Si alguna vez has leído la etiqueta de un jamón ibérico de bellota y has visto la palabra montanera, es probable que te hayas preguntado qué significa exactamente y por qué es tan importante. En el mundo del jamón ibérico, la montanera no es un detalle menor: es el corazón del proceso productivo, la fase que distingue radicalmente a los jamones de etiqueta negra del resto. Y en Cinco Jotas, la montanera es un ritual casi sagrado. Te lo contamos todo.
¿Qué es la montanera?
La montanera es el periodo del año —generalmente comprendido entre octubre o noviembre y febrero o marzo— durante el cual los cerdos ibéricos son liberados en las dehesas para alimentarse libremente de las bellotas que caen de las encinas, alcornoques, robles y quejigos. Se trata de la fase de engorde natural del animal, en la que el cerdo aprovecha la disponibilidad estacional de la bellota para aumentar su peso de forma considerable antes del sacrificio.
El término proviene del latín mons (monte), y hace referencia a la práctica ancestral de subir el ganado al monte en la época de la caída de la bellota. Es una tradición que lleva siglos practicándose en las dehesas del suroeste peninsular y que constituye el fundamento de la cultura del ibérico en España.

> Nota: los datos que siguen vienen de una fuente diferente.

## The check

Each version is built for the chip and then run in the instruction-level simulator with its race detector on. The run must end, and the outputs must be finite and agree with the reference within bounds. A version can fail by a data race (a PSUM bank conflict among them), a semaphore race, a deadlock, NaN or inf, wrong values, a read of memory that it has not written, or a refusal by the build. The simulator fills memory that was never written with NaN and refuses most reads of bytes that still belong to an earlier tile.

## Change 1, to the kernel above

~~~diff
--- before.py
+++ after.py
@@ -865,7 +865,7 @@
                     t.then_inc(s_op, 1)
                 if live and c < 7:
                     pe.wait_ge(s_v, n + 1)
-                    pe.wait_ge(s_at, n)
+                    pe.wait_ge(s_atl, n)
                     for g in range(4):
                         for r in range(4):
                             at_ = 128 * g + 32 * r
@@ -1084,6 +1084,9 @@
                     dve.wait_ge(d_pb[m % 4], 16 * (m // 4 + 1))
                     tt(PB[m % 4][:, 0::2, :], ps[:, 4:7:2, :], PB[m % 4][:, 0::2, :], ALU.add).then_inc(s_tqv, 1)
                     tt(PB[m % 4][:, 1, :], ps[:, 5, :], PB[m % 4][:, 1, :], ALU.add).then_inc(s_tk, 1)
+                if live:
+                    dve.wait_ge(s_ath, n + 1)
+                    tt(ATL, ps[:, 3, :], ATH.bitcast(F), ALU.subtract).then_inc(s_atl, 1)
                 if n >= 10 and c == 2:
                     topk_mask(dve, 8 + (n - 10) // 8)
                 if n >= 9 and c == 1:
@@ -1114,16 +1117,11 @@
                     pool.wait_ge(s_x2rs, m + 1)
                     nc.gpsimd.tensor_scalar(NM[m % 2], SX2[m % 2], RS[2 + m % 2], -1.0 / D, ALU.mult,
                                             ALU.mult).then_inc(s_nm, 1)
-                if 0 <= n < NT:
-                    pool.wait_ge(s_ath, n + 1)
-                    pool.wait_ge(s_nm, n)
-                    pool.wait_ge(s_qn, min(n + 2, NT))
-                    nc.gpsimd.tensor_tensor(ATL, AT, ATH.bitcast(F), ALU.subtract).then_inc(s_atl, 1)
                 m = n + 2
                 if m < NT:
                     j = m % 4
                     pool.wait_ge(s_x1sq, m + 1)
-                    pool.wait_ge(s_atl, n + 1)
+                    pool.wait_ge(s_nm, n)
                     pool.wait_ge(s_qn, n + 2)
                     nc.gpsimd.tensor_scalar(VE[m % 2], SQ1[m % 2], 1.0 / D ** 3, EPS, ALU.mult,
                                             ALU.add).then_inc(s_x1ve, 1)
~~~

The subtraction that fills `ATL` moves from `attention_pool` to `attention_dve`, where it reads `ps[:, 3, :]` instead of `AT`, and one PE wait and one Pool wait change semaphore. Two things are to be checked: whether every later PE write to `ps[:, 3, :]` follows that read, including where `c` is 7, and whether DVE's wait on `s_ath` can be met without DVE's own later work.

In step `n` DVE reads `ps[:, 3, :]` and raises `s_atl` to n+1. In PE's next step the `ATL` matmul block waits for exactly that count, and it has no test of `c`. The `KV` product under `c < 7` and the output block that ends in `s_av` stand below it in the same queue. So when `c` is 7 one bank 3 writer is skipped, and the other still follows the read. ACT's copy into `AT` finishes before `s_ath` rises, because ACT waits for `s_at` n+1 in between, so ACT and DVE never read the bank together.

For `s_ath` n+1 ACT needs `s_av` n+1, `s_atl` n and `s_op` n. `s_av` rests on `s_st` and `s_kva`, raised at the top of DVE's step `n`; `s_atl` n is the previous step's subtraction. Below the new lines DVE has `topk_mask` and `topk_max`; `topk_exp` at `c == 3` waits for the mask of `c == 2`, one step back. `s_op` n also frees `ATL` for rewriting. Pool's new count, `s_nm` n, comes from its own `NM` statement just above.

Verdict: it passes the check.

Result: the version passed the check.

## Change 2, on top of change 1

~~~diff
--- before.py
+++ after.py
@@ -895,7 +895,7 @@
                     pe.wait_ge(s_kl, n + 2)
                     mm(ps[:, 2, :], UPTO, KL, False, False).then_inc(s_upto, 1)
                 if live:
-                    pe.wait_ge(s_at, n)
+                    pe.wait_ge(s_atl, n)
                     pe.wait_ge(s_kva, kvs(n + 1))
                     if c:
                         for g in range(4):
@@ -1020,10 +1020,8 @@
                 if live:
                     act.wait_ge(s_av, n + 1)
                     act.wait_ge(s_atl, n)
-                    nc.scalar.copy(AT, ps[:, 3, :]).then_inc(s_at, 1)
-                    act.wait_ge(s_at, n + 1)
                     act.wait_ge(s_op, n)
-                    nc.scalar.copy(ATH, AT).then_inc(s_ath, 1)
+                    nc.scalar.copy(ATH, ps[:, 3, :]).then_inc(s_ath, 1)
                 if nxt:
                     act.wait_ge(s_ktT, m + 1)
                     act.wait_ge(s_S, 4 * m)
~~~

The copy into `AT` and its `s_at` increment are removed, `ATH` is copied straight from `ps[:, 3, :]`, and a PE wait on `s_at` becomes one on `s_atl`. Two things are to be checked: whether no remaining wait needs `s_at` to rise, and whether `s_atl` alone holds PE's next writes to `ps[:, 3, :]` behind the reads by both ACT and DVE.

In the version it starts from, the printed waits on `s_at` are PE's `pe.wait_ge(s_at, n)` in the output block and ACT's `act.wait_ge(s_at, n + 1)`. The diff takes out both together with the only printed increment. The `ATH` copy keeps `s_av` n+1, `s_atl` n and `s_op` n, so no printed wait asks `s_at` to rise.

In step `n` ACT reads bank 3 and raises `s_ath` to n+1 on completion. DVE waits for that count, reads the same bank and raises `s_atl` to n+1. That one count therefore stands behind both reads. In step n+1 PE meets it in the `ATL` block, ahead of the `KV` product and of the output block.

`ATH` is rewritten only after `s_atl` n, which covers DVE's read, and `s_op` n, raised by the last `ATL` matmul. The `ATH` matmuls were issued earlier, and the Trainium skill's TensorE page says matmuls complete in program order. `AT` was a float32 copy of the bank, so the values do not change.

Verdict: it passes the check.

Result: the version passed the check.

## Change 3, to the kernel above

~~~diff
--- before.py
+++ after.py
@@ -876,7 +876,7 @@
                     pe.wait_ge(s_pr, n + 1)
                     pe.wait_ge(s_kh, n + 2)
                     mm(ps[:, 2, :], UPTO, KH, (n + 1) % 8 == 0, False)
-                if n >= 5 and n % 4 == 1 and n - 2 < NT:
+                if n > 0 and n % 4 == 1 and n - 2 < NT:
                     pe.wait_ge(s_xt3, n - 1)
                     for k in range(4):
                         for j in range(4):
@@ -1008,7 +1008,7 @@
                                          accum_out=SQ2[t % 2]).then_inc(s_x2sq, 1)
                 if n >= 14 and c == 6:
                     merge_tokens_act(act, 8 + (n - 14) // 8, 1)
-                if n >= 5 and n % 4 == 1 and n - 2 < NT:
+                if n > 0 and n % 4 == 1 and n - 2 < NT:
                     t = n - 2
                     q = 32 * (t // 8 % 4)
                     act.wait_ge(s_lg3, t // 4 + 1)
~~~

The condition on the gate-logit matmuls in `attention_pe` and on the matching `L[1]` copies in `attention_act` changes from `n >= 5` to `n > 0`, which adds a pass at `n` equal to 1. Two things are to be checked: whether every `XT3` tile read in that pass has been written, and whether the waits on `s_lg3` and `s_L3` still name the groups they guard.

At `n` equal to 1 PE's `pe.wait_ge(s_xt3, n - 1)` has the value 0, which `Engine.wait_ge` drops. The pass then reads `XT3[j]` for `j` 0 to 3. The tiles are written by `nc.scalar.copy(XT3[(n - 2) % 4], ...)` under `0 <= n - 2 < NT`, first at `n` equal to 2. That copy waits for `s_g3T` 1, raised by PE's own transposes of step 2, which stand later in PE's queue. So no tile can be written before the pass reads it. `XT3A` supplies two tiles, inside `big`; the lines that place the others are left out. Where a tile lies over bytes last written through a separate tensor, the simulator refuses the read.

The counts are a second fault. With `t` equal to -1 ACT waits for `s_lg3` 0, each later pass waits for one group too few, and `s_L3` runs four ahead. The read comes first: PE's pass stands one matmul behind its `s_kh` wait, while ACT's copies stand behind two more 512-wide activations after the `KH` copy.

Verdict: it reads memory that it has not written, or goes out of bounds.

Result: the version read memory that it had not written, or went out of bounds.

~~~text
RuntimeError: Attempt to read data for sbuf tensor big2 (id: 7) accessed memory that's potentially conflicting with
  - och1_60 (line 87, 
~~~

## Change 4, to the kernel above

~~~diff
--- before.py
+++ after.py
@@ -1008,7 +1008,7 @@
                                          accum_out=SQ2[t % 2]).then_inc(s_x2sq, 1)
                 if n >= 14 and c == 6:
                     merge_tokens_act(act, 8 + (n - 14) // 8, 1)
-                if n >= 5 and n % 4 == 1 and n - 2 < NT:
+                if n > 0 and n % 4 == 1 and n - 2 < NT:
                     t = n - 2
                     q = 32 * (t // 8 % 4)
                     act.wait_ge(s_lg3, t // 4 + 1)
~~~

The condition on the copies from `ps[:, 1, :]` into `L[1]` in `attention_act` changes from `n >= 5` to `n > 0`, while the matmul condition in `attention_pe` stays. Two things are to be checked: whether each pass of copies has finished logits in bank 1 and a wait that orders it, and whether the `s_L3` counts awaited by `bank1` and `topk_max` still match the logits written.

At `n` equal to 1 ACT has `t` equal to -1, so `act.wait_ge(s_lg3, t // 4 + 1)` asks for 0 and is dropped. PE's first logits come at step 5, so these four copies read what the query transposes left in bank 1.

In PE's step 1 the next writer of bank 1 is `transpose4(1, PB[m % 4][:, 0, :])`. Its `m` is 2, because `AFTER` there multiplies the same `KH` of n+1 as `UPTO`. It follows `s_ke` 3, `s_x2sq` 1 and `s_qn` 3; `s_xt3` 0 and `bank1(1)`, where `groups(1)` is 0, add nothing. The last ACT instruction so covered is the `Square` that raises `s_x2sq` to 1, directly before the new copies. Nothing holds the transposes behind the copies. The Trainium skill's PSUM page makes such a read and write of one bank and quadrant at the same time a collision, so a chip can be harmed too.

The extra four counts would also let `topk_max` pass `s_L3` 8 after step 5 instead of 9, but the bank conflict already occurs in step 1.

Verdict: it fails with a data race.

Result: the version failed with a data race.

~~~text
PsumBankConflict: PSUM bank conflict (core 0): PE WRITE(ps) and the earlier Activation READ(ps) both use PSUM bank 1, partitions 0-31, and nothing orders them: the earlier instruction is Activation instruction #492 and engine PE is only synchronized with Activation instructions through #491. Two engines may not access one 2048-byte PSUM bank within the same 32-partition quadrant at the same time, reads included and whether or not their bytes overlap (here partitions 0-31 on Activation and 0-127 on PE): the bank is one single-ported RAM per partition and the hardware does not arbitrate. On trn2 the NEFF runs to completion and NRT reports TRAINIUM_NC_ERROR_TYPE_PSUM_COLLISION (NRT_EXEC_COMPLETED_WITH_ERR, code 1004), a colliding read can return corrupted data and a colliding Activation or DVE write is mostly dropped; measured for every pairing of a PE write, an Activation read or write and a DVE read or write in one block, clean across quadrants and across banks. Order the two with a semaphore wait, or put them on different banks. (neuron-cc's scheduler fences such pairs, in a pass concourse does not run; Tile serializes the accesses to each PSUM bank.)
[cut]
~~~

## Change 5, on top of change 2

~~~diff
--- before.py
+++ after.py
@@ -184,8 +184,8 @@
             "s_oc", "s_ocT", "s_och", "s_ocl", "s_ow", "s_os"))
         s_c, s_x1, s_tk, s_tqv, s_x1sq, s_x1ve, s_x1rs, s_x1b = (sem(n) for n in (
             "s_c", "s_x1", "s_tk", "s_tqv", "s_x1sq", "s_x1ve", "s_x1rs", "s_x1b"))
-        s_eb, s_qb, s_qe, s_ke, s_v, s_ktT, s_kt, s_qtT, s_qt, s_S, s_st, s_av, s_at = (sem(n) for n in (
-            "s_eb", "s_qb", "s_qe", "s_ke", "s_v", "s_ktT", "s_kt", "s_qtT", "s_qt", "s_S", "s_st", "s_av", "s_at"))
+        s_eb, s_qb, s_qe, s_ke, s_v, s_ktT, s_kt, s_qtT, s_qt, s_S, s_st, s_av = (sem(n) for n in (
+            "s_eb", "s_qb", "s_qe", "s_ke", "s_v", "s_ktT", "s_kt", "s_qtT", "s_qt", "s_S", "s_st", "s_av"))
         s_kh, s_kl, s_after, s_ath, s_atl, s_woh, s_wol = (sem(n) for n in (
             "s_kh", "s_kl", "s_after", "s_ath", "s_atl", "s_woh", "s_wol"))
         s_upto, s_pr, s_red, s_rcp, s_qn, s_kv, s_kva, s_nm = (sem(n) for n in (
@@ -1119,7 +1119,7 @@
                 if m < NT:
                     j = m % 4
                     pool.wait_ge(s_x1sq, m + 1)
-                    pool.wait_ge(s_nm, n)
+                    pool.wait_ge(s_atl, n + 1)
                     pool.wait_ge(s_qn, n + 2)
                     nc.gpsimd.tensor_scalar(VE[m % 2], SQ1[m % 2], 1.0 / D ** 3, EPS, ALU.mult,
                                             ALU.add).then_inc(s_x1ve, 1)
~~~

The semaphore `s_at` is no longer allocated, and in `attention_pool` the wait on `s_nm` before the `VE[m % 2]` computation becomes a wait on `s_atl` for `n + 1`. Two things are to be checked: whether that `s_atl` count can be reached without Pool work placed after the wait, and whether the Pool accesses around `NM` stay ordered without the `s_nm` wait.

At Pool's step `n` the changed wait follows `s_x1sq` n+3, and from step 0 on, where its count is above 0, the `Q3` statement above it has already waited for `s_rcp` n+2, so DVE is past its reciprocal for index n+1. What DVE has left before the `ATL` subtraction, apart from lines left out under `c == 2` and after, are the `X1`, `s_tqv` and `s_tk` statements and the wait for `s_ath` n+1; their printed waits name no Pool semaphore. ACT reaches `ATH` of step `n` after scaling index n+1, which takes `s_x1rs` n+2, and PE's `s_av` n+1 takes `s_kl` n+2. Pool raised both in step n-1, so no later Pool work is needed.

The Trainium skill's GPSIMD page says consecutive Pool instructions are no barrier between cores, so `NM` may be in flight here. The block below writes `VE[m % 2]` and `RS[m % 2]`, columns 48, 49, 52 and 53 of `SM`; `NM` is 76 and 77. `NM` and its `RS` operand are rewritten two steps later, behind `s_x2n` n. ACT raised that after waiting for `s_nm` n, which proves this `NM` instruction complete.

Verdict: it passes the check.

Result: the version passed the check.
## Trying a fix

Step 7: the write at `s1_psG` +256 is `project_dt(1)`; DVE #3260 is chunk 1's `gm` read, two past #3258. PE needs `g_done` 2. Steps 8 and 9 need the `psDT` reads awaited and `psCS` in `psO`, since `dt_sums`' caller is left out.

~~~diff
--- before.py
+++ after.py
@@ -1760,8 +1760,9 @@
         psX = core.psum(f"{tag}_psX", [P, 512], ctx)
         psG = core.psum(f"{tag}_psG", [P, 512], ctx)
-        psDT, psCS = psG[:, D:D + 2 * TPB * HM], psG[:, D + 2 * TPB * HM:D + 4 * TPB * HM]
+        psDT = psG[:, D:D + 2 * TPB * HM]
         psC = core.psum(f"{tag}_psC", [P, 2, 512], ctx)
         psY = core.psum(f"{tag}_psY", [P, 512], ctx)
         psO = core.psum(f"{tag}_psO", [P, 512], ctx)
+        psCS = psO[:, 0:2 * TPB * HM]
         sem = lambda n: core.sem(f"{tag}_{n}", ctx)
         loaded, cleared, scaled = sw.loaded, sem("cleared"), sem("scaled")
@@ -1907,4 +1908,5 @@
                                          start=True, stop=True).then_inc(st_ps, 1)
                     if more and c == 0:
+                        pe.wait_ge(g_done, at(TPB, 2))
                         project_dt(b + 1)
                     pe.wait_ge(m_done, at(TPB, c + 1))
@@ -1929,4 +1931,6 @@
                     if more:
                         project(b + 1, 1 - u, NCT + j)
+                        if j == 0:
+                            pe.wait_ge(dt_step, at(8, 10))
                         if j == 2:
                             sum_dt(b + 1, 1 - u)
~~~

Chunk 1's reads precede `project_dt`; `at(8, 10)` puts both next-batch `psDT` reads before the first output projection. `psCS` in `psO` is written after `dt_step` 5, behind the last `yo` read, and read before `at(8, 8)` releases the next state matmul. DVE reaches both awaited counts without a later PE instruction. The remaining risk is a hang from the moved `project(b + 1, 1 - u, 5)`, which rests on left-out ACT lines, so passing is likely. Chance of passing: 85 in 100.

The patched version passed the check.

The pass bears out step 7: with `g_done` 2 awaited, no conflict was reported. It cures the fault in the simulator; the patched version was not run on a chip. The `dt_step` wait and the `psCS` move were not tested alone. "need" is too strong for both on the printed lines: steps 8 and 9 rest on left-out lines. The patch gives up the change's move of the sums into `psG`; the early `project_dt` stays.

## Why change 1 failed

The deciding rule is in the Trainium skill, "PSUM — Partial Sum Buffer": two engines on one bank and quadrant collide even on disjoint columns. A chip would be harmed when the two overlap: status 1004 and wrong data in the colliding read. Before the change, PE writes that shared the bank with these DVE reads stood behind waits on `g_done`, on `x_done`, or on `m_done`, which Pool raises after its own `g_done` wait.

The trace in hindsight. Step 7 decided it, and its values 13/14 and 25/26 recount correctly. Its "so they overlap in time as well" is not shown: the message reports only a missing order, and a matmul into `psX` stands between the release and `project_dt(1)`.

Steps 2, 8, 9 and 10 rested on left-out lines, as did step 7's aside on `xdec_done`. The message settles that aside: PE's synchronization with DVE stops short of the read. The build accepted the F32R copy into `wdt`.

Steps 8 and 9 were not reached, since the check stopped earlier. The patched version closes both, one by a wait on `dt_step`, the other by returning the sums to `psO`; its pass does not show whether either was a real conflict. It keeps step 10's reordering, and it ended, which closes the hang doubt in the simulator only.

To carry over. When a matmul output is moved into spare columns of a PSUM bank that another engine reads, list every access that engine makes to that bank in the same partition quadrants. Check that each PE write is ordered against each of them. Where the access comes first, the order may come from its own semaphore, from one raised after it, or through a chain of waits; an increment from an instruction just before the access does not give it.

Las dehesas de Cinco Jotas: el escenario de la montanera
Las dehesas donde Cinco Jotas cría sus cerdos se ubican en el corazón del Parque Natural Sierra de Aracena y Picos de Aroche (Huelva), una zona declarada Reserva de la Biosfera por la UNESCO. Estas dehesas son ecosistemas de una riqueza extraordinaria: árboles centenarios con una producción abundante y regular de bellotas, pastos naturales con plantas aromáticas, setas y pequeños frutos que complementan la dieta del cerdo, y un microclima que favorece tanto el bienestar del animal como la calidad de los frutos.
Una de las características más llamativas del comportamiento del cerdo ibérico durante la montanera es la cantidad de kilómetros que recorre diariamente en busca de alimento: hasta 14 km al día. Este ejercicio continuo tiene una influencia directa en la calidad del producto final, porque favorece el desarrollo muscular del animal y la distribución homogénea de la grasa infiltrada en las fibras musculares.
La bellota: el ingrediente que lo transforma todo
La bellota es, sin ninguna duda, el alimento más transformador en la vida del cerdo ibérico y en la calidad del jamón que se obtendrá de él. Su importancia no es solo nutricional sino bioquímica: las bellotas de encina y alcornoque son extraordinariamente ricas en ácido oleico, el mismo ácido graso que caracteriza al aceite de oliva virgen extra y que es reconocido por sus efectos beneficiosos sobre el sistema cardiovascular.
Cuando el cerdo consume grandes cantidades de bellotas durante la montanera, el ácido oleico se acumula en su grasa —tanto en la grasa subcutánea como en la grasa intramuscular— transformando su perfil lipídico de forma radical. Es esta grasa rica en ácido oleico la que, al infiltrarse en el tejido muscular durante el engorde y fundirse suavemente durante la curación, le confiere al jamón de bellota esa textura untuosa, ese brillo característico a temperatura ambiente y ese sabor redondo y complejo que lo distingue de cualquier otro jamón del mundo.
¿Cuánta bellota consume un cerdo ibérico durante la montanera?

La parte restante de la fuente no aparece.